Scan the records that follow, and whenever a line has the word "tenths", copy it.

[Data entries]
________________________________________
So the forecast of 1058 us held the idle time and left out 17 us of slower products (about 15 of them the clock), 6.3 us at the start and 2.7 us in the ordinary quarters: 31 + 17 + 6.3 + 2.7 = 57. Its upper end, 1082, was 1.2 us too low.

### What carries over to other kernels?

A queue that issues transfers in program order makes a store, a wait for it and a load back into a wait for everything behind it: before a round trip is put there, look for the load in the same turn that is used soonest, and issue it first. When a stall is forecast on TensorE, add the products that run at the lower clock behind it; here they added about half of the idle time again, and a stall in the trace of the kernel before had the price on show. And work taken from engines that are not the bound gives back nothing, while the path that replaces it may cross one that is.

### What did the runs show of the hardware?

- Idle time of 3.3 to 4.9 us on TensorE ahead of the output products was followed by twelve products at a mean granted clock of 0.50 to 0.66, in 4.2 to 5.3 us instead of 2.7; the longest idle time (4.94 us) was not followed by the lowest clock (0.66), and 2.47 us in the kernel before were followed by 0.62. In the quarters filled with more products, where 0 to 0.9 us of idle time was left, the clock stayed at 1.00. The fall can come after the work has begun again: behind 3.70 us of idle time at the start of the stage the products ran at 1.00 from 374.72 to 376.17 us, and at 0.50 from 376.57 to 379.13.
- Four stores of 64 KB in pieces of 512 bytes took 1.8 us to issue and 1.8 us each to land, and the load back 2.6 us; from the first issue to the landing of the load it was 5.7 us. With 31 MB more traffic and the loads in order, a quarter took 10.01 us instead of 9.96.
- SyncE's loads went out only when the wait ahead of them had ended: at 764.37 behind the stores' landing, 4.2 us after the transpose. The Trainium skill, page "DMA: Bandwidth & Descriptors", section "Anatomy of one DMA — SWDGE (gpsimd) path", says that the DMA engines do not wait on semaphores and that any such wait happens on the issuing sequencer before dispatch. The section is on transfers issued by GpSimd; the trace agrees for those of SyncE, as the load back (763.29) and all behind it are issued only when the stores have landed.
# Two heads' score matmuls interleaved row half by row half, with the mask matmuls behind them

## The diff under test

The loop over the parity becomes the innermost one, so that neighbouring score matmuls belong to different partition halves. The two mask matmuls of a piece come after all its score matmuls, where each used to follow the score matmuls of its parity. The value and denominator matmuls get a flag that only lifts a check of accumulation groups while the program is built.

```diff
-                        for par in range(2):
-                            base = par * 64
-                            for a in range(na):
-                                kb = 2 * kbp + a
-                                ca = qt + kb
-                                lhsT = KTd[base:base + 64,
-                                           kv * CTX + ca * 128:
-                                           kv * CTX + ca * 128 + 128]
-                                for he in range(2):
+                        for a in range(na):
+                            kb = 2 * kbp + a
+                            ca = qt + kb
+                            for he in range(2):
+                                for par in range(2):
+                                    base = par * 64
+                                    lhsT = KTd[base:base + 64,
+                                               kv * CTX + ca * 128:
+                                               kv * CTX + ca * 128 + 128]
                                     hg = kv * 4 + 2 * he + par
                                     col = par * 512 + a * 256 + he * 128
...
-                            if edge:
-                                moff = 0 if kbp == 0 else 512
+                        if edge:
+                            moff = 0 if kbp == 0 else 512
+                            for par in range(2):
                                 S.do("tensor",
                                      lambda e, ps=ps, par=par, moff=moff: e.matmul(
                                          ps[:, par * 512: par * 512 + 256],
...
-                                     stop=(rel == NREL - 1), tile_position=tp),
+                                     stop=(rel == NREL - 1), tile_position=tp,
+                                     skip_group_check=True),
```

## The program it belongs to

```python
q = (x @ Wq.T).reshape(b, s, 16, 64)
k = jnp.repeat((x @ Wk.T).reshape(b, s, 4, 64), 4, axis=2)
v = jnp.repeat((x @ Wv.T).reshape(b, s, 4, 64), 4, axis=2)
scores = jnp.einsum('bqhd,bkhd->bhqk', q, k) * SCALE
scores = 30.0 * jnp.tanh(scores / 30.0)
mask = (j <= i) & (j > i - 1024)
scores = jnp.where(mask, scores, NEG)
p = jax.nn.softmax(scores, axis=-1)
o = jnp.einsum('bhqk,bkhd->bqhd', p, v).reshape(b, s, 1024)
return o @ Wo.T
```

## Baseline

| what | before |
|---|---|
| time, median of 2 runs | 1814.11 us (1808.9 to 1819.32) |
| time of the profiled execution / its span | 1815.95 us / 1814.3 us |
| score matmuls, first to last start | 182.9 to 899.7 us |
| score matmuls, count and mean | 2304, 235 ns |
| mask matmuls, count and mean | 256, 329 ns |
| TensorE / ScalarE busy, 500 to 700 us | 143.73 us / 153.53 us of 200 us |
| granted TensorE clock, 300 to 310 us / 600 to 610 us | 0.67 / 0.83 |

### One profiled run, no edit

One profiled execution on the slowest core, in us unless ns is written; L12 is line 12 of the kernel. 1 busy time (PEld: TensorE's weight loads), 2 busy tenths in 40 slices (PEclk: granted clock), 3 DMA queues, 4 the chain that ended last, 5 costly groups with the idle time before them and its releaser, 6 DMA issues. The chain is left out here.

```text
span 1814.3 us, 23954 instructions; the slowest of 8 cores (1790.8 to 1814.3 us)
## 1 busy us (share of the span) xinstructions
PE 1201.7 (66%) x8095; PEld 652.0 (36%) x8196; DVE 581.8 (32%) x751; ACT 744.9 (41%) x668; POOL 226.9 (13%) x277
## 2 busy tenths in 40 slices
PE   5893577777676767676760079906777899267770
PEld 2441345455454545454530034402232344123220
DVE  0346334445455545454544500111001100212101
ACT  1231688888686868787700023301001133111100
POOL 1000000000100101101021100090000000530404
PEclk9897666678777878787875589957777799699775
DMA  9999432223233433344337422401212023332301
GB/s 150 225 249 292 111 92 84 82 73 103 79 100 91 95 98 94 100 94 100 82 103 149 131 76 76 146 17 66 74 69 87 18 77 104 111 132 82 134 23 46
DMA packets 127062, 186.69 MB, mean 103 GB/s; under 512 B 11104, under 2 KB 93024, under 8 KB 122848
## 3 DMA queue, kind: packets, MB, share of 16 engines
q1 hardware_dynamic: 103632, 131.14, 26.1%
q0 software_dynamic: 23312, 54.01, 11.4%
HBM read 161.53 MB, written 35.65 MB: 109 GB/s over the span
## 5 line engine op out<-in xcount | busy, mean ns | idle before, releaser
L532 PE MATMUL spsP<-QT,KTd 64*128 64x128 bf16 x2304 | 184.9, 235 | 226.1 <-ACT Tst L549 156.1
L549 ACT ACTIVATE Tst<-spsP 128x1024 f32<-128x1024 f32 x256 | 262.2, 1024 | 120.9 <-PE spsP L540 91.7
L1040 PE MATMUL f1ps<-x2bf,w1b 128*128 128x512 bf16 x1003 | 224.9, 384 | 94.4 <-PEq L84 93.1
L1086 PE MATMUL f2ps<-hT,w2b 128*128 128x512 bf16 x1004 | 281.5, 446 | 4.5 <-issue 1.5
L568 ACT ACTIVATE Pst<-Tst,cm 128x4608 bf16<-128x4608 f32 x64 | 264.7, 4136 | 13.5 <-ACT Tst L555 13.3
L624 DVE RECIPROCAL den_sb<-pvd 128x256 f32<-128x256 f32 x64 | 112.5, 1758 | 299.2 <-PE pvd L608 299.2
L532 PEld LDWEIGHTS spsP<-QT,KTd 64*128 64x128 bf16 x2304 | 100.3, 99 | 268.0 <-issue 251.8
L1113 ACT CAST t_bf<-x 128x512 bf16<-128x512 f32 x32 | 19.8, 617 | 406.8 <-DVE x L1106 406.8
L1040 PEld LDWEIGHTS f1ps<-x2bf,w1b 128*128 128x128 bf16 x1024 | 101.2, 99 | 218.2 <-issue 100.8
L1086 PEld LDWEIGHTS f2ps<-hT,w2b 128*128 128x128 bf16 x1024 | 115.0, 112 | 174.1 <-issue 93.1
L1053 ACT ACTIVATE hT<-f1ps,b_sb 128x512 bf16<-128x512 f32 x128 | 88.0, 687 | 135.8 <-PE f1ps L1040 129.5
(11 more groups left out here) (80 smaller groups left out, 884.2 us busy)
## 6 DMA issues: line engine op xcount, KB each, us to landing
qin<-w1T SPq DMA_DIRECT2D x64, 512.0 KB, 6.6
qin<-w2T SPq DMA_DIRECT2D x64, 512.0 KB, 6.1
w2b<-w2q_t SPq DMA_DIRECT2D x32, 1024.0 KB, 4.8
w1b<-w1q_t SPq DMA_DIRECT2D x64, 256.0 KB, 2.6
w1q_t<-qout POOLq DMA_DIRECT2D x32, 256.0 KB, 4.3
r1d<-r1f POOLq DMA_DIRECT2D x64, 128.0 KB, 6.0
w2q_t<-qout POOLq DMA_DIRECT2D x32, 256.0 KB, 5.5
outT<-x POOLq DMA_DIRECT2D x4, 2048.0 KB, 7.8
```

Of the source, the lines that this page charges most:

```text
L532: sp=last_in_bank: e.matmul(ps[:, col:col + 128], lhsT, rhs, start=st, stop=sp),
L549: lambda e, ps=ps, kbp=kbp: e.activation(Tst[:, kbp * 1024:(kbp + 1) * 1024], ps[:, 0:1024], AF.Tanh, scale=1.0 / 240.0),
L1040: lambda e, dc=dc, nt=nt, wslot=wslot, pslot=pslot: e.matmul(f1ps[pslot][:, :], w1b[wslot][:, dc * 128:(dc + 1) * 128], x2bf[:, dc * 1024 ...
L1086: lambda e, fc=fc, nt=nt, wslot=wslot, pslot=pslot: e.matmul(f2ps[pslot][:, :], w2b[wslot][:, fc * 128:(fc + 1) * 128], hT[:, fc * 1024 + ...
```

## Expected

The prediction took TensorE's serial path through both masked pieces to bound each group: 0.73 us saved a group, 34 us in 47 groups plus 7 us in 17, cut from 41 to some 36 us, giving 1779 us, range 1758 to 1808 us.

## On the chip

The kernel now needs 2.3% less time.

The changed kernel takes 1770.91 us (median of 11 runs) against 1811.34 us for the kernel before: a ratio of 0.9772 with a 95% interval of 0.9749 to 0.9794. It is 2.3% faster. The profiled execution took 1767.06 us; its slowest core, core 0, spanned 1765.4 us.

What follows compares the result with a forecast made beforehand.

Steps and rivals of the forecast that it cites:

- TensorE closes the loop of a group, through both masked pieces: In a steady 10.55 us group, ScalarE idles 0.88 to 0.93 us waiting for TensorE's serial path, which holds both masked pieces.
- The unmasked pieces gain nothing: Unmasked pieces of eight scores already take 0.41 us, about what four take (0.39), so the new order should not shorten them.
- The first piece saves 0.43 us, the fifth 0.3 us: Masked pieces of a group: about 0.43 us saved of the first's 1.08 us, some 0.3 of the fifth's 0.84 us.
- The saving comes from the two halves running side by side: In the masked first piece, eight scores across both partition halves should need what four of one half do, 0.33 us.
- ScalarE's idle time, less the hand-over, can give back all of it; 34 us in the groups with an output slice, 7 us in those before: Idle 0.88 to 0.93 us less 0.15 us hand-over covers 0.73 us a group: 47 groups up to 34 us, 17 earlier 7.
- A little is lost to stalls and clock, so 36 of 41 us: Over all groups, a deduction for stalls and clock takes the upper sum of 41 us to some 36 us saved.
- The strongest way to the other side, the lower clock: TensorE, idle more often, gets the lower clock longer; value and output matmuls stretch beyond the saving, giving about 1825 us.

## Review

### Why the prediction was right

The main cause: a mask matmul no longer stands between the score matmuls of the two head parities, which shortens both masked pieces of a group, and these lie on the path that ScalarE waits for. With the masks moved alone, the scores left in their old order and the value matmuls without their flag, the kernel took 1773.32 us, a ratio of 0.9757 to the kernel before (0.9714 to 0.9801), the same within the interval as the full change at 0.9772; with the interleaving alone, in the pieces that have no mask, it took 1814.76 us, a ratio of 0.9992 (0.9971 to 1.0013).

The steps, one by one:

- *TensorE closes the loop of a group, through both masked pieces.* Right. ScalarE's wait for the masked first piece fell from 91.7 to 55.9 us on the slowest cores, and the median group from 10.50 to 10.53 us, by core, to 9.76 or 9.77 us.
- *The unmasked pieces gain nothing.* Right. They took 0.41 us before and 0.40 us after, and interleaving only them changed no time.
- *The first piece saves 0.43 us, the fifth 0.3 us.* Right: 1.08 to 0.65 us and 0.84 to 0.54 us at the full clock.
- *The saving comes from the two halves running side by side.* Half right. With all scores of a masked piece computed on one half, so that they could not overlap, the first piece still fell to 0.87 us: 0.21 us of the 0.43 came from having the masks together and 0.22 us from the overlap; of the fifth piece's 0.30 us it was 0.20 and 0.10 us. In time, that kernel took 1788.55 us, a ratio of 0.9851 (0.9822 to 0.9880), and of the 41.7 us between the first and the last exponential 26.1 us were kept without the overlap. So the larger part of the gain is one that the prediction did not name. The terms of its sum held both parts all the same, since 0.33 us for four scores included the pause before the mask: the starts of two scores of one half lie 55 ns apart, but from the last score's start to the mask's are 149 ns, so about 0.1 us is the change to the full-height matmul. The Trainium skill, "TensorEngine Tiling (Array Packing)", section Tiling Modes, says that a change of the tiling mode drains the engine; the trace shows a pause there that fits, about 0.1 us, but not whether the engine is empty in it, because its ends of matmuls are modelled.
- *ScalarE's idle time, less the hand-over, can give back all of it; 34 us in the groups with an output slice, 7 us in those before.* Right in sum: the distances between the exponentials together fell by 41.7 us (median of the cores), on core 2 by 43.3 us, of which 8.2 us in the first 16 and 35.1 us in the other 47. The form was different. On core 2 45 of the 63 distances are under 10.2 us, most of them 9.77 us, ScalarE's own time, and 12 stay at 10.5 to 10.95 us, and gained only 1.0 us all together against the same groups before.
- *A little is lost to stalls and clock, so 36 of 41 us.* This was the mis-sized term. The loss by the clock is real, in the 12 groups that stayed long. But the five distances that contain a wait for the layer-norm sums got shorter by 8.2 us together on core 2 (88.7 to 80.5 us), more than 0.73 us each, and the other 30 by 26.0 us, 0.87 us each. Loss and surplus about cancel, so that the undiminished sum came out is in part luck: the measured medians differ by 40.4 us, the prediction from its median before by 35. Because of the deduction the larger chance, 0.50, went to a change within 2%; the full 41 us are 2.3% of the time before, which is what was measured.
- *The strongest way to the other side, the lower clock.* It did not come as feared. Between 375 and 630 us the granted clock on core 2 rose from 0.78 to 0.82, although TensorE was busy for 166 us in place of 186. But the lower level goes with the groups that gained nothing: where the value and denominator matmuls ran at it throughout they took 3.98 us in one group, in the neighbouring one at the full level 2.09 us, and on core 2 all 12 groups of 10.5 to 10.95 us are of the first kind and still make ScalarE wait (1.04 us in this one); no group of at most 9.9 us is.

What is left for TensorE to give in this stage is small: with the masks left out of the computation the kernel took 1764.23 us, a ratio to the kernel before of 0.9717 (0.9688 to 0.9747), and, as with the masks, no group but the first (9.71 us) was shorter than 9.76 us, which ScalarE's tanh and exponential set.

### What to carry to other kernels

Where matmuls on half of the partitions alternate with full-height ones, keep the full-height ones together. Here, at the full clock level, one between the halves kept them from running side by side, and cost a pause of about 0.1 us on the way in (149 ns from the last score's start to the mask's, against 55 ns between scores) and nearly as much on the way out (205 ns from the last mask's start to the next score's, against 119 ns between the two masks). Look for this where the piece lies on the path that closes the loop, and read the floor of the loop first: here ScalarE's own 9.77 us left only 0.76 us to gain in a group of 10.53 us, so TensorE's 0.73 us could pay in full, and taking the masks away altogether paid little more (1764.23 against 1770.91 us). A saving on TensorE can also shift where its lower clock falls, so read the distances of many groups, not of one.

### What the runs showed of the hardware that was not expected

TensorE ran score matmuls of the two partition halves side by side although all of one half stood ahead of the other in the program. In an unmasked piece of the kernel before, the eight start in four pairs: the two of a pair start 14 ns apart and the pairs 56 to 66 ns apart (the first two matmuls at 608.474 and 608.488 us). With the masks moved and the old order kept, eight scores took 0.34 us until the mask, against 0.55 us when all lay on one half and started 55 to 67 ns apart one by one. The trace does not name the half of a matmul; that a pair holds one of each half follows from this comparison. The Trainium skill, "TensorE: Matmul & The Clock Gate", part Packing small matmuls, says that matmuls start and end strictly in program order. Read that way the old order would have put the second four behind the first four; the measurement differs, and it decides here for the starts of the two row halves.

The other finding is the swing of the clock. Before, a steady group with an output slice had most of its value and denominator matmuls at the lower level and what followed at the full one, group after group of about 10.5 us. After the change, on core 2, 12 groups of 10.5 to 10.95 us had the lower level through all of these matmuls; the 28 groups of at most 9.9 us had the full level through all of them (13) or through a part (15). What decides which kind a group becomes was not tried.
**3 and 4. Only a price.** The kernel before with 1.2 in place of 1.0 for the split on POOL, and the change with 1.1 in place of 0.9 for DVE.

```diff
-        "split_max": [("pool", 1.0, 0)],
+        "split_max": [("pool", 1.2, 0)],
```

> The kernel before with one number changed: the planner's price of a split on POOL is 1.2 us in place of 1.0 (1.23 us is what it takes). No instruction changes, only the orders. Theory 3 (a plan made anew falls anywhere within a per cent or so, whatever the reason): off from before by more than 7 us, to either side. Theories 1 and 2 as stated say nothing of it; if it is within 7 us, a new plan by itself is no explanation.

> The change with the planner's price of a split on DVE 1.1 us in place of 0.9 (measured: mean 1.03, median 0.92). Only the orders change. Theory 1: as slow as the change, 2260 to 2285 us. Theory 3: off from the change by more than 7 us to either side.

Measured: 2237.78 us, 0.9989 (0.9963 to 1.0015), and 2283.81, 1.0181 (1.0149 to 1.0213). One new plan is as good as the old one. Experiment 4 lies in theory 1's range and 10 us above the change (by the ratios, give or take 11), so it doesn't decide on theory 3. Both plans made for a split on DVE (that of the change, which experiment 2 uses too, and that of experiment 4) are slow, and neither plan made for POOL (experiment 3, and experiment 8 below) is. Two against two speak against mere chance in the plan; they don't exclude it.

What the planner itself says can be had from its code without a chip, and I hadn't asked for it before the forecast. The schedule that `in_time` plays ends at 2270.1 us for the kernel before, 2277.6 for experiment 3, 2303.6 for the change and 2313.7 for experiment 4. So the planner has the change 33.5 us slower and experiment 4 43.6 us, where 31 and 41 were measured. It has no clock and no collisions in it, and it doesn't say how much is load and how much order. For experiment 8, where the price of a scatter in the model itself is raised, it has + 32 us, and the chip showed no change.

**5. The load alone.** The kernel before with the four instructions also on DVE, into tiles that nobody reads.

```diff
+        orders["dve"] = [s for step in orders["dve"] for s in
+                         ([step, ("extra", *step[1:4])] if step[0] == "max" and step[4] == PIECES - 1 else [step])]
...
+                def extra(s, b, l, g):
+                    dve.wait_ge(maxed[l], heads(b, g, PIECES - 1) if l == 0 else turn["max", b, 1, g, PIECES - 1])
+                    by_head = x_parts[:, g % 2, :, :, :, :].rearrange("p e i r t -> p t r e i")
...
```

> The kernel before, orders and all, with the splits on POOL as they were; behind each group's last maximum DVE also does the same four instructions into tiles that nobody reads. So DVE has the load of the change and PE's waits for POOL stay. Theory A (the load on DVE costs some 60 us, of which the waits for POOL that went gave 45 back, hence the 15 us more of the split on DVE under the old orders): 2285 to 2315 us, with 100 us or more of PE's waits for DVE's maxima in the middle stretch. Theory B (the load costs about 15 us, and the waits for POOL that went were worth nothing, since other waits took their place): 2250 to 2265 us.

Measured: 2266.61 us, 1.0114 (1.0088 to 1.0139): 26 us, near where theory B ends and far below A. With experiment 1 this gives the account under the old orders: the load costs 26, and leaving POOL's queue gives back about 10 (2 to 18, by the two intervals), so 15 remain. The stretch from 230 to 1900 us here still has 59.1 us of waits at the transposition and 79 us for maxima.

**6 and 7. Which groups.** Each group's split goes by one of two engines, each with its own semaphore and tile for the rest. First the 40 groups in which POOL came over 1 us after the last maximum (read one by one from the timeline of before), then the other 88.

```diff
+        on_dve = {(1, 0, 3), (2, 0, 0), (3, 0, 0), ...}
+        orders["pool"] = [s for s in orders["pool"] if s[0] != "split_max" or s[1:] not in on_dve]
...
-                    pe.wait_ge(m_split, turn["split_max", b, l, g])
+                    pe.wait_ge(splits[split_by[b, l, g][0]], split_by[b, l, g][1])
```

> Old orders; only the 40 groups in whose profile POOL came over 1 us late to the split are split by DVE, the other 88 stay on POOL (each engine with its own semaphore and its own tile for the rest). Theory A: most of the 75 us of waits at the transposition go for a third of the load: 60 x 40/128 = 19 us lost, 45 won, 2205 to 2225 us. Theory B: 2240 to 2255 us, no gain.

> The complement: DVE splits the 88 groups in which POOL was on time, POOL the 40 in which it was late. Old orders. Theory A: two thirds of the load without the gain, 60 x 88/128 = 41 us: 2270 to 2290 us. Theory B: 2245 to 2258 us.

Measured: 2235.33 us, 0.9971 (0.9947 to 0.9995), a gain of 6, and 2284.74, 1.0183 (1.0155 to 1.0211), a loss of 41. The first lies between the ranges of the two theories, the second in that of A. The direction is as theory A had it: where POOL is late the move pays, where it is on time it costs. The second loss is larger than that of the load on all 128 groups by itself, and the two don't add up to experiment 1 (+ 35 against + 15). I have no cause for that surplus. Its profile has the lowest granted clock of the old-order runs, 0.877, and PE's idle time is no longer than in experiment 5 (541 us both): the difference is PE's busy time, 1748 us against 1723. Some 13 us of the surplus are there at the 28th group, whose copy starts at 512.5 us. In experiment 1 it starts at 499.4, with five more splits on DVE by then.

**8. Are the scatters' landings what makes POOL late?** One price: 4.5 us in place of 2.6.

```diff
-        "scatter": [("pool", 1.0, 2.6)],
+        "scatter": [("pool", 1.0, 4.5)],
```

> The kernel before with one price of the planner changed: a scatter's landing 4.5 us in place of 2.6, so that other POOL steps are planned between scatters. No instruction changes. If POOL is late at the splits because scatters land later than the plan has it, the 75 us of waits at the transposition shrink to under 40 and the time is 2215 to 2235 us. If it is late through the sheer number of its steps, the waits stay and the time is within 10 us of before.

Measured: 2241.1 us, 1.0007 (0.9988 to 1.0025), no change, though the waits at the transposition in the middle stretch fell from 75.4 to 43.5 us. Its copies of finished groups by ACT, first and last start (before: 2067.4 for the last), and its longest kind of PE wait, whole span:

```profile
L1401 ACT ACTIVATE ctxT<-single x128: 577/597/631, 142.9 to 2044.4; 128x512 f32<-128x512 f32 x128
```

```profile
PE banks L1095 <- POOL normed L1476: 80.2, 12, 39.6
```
________________________________________
- _YOUR RESPONSE_
One profiled execution on the slowest core, in us unless ns is written; L12 is line 12 of the kernel. 1 busy time (PEld: TensorE's weight loads), 2 busy tenths in 40 slices (PEclk: granted clock), 3 DMA queues, 4 the chain that ended last, 5 costly groups with the idle time before them and its releaser, 6 DMA issues. The chain is left out here.
## 2 busy tenths in 40 slices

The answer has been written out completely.